Estados Unidos habría planteado una oferta de petróleo a Cuba como parte de una negociación política, según informes de medios cubanos. La propuesta, según el Miami Herald, incluiría la dimisión del presidente Miguel Díaz-Canel y la privatización de la empresa estatal de petróleo, Cupet. El plan, sin embargo, fue rechazado por La Habana, que mostró recelo ante las condiciones impuestas.
La oferta se enmarca en un contexto de tensiones entre ambos países, con Estados Unidos buscando influir en la política cubana a través de incentivos energéticos. Aunque no se confirmó la realización de la operación, fuentes cercanas a la isla indicaron que la propuesta fue rechazada por presiones internas y por la postura firme del gobierno cubano.

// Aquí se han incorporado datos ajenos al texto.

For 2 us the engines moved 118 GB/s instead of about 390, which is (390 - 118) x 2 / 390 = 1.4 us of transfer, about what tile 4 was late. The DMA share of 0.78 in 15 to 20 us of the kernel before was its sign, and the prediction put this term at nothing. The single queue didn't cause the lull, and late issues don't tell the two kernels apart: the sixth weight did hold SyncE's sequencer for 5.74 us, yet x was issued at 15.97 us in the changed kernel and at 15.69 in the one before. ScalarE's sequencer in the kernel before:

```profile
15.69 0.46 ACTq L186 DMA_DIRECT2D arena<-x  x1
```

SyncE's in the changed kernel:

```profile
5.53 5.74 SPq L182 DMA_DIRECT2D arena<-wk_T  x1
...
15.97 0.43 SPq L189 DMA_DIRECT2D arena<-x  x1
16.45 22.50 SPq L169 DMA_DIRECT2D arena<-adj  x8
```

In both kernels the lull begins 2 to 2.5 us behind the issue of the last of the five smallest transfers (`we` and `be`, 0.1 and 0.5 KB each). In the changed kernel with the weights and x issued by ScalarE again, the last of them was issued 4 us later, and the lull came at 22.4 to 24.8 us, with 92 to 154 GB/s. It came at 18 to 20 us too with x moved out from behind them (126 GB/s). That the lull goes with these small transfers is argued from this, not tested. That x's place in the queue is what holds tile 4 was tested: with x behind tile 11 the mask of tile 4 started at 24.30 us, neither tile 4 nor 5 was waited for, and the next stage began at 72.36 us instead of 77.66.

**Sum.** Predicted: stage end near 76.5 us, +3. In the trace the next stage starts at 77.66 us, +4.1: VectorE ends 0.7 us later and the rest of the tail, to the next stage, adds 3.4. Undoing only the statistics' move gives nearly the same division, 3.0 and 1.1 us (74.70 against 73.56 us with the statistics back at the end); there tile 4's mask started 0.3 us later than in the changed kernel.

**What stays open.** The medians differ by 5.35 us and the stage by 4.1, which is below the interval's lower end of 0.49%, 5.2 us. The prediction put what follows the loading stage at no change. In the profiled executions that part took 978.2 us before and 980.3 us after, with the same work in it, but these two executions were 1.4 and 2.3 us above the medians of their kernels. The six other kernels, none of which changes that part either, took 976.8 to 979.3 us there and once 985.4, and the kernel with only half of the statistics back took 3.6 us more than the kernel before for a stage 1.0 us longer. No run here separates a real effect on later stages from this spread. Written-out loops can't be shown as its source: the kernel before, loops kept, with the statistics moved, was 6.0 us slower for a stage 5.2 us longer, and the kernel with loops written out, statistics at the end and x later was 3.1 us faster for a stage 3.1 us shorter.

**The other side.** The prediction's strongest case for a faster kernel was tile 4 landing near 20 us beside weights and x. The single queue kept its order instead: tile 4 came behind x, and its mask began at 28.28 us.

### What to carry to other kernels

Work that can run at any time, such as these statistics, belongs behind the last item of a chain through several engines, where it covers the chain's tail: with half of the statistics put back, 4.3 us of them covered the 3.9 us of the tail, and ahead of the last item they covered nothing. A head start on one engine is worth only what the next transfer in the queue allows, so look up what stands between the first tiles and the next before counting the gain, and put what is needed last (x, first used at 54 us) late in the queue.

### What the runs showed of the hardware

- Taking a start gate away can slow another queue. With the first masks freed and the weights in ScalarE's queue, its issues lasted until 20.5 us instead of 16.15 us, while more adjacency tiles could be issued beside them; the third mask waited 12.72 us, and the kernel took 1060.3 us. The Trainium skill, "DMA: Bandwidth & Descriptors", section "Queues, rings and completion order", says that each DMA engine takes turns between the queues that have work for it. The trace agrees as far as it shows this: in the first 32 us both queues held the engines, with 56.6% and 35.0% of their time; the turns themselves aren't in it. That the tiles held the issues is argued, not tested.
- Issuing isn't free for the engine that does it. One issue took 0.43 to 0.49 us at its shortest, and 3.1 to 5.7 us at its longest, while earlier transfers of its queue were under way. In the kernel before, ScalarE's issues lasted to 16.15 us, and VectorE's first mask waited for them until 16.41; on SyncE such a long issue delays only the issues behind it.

Paralelamente, Cuba enfrenta desafíos en su transición energética, con autoridades que alertan sobre la necesidad de evitar improvisaciones en la instalación de paneles solares. A pesar de la creciente adopción de energías renovables, la isla sigue buscando equilibrio entre innovación y seguridad en su sistema energético.
La situación refleja la complejidad de las relaciones entre Cuba y Estados Unidos, donde propuestas económicas pueden tener implicaciones políticas profundas. Mientras tanto, la isla continúa trabajando para modernizar su infraestructura sin comprometer su soberanía.